▶ [Work item]
After the line containing "## The diff under test", write nothing more; before it, reproduce every line of the material below exactly, starting with the first.
Top of Supplied data
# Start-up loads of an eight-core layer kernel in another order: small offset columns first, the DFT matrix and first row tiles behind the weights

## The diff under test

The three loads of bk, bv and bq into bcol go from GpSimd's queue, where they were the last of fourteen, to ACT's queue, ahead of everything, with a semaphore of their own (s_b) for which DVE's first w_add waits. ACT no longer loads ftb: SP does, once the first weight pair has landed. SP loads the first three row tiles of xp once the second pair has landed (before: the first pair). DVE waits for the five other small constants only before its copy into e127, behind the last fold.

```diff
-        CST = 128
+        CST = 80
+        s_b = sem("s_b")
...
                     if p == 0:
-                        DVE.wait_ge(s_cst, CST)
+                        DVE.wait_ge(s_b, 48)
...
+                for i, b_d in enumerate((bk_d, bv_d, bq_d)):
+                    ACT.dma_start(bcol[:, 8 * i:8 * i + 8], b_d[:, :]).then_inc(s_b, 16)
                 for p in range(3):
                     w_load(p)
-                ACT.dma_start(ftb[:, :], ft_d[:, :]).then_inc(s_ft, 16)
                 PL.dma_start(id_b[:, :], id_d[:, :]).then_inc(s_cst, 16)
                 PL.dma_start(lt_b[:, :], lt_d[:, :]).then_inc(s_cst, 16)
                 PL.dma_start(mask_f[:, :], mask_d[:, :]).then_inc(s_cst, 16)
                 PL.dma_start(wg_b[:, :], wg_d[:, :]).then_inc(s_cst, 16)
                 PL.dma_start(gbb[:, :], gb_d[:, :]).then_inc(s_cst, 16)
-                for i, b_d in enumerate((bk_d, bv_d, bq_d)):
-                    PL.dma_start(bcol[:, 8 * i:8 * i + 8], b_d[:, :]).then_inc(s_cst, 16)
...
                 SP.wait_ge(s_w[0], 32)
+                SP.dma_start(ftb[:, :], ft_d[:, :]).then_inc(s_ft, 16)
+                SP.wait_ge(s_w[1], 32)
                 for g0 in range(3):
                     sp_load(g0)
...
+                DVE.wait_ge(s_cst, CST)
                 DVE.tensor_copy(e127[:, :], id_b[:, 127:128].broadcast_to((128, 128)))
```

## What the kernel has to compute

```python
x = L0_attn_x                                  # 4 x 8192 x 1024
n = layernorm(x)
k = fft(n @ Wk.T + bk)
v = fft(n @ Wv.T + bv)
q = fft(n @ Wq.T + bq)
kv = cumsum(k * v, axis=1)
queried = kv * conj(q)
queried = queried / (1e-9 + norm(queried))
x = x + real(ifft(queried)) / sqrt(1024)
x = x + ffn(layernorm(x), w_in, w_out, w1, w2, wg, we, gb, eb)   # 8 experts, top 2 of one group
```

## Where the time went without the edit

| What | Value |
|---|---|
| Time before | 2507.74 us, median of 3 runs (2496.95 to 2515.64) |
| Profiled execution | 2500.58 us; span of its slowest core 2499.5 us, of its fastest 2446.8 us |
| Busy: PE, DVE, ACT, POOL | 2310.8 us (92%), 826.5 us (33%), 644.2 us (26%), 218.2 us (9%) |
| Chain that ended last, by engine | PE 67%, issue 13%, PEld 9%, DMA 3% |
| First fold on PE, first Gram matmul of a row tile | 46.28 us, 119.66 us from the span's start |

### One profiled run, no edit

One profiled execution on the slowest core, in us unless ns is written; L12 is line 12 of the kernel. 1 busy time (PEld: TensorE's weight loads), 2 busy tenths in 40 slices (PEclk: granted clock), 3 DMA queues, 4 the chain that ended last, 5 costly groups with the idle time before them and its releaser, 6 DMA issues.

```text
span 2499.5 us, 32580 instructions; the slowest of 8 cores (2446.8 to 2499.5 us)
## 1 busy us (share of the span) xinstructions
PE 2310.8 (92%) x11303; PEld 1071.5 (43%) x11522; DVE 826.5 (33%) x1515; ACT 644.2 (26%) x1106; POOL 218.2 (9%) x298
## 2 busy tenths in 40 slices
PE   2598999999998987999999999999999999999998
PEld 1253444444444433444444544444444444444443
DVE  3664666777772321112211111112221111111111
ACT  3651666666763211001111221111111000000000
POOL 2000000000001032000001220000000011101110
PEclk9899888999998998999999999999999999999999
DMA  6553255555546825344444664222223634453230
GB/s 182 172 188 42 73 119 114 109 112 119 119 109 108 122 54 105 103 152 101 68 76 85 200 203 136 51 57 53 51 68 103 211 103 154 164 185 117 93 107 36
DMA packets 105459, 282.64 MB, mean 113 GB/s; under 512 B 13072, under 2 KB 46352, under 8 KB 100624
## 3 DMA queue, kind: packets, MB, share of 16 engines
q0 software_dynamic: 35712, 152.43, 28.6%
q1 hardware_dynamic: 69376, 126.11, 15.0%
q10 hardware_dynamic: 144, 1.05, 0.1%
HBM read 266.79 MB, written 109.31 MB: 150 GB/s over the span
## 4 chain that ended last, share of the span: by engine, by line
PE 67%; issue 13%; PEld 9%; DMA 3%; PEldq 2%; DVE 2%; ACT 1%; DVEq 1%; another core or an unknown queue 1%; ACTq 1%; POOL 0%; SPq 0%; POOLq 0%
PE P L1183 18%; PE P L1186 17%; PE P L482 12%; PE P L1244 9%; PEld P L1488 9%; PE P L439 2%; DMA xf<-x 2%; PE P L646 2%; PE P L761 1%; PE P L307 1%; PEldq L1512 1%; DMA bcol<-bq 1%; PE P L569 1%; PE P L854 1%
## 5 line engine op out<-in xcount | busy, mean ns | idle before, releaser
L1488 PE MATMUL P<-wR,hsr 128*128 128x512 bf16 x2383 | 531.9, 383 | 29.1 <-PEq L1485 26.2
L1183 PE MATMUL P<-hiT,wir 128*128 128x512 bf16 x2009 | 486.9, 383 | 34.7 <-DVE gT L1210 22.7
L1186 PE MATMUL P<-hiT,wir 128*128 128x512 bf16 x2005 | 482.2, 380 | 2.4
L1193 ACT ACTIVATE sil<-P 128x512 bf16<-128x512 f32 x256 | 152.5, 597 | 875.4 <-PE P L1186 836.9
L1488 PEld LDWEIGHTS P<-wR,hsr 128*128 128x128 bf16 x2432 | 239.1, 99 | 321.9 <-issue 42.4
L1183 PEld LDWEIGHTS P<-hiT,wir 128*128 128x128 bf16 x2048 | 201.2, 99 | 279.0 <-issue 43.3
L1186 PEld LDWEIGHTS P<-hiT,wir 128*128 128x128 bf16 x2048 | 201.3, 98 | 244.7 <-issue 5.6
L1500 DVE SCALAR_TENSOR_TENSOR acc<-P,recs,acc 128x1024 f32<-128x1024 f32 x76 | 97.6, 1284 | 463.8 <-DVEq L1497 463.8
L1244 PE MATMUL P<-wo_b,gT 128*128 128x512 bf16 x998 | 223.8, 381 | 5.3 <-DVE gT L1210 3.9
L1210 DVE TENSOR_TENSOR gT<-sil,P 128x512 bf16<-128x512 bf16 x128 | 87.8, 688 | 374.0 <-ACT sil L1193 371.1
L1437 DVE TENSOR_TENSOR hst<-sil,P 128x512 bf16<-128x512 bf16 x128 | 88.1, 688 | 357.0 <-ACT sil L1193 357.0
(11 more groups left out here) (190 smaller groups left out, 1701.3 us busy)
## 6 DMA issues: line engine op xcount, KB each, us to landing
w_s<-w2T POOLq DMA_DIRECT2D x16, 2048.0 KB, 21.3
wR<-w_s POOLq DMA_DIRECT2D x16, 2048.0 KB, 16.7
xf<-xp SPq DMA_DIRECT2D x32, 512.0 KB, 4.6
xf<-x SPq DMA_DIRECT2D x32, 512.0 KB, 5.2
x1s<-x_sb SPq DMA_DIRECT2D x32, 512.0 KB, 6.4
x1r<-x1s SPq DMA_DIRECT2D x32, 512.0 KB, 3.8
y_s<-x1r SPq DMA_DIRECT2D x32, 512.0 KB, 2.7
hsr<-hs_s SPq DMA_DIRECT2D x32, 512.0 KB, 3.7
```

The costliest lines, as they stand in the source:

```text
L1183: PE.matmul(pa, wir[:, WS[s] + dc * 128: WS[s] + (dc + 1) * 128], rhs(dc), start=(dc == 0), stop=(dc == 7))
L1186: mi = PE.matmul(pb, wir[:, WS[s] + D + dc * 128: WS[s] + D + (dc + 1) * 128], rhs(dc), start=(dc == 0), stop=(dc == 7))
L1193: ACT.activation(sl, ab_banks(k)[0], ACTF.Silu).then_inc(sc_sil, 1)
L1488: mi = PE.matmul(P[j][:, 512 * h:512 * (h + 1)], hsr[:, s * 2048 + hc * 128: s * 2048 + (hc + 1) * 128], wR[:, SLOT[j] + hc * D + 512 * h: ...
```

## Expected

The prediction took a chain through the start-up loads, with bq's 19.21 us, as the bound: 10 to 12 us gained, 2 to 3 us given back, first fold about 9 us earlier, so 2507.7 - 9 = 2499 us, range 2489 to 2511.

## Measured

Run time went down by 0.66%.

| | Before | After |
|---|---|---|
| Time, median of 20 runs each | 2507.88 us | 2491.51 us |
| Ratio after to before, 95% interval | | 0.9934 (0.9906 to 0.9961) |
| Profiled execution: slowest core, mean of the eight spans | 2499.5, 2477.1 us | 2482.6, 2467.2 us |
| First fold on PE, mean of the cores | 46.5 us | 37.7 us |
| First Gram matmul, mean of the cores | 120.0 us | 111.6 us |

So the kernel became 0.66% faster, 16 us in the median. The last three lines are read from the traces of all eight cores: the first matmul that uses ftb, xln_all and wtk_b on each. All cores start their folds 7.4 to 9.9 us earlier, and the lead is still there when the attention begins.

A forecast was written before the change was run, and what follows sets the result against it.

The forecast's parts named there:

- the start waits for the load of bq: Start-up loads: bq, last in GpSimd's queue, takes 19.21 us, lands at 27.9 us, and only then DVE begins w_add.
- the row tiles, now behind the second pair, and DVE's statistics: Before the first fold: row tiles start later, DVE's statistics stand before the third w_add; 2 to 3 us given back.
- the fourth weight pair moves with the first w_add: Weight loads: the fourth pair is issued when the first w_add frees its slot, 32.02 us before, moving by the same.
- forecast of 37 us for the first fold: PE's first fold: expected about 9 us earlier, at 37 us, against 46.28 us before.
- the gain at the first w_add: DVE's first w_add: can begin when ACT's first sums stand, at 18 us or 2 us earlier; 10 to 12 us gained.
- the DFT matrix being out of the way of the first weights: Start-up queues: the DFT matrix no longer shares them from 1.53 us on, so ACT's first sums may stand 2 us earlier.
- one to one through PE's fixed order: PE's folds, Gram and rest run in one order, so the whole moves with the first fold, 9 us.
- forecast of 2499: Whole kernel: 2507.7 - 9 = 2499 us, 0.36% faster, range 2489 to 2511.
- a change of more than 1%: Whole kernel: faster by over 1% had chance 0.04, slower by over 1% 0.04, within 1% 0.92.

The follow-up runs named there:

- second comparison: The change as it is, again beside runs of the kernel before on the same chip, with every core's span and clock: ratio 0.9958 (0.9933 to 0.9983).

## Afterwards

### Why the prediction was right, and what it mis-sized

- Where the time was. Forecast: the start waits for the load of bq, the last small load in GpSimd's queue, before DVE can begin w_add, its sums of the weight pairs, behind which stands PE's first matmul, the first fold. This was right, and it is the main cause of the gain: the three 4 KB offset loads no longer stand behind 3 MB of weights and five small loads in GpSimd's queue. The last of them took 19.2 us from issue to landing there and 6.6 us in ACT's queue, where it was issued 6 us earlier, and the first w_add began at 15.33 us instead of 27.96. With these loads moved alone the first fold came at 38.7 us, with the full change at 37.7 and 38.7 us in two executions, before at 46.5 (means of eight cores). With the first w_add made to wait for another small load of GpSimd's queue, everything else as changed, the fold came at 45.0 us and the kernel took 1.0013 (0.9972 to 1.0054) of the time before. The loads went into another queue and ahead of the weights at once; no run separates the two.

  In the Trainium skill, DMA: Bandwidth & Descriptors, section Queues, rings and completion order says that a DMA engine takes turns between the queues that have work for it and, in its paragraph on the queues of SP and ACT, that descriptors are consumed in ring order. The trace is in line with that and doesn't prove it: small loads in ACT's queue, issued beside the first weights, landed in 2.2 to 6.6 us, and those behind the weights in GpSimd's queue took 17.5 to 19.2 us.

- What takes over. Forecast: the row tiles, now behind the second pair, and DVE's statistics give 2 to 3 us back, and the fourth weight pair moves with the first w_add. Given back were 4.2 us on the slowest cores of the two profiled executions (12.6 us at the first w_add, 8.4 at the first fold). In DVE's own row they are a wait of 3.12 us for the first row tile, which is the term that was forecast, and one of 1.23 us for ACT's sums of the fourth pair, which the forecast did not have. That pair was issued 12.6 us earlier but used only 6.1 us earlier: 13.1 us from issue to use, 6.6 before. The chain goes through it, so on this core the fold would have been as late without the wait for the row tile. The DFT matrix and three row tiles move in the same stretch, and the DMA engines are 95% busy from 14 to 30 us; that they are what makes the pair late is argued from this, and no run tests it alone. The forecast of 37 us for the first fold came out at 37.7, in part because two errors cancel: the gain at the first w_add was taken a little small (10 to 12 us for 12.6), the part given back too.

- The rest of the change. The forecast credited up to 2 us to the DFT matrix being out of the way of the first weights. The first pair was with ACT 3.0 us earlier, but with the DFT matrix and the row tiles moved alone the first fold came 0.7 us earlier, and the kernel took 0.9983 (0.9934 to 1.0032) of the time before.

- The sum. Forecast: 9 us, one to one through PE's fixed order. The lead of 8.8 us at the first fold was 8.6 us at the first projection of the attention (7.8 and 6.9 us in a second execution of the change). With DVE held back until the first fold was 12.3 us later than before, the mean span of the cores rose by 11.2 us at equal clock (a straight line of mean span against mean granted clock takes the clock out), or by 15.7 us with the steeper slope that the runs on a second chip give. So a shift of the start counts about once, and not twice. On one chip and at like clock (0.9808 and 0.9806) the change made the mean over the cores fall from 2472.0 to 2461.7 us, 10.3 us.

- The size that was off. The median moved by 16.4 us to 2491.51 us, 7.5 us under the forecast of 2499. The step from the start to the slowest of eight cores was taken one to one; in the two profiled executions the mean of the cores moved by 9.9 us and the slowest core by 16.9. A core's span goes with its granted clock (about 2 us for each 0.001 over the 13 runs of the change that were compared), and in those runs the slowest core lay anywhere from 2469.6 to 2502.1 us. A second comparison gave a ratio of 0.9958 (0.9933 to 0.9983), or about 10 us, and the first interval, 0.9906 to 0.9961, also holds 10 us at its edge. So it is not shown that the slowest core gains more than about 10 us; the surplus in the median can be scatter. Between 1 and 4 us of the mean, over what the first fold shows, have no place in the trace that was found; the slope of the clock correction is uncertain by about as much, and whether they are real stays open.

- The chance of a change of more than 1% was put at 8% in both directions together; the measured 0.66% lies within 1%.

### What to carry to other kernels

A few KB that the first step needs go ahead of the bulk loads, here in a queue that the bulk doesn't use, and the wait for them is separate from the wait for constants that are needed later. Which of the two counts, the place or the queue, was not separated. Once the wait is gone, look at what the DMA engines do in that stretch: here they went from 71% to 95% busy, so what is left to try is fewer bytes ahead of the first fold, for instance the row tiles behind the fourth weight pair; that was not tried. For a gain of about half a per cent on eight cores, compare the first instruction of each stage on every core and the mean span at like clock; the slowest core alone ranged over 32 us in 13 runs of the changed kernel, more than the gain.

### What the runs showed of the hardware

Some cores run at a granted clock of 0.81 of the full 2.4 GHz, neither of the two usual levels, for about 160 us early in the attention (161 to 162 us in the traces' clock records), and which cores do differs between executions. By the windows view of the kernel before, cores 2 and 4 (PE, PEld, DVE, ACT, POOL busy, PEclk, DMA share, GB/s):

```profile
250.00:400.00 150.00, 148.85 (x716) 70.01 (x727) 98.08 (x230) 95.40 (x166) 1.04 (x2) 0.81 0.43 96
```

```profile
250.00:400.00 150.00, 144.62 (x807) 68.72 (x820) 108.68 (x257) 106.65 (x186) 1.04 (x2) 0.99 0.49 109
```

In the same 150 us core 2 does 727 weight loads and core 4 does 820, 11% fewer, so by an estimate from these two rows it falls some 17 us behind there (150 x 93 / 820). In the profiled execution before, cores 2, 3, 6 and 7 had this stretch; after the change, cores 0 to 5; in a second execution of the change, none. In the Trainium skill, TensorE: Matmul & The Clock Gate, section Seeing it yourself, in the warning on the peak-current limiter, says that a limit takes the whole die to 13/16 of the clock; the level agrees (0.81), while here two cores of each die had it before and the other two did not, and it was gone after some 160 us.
Bottom of Supplied data
▶ [Exercise answer]
# Start-up loads of an eight-core layer kernel in another order: small offset columns first, the DFT matrix and first row tiles behind the weights

## The diff under test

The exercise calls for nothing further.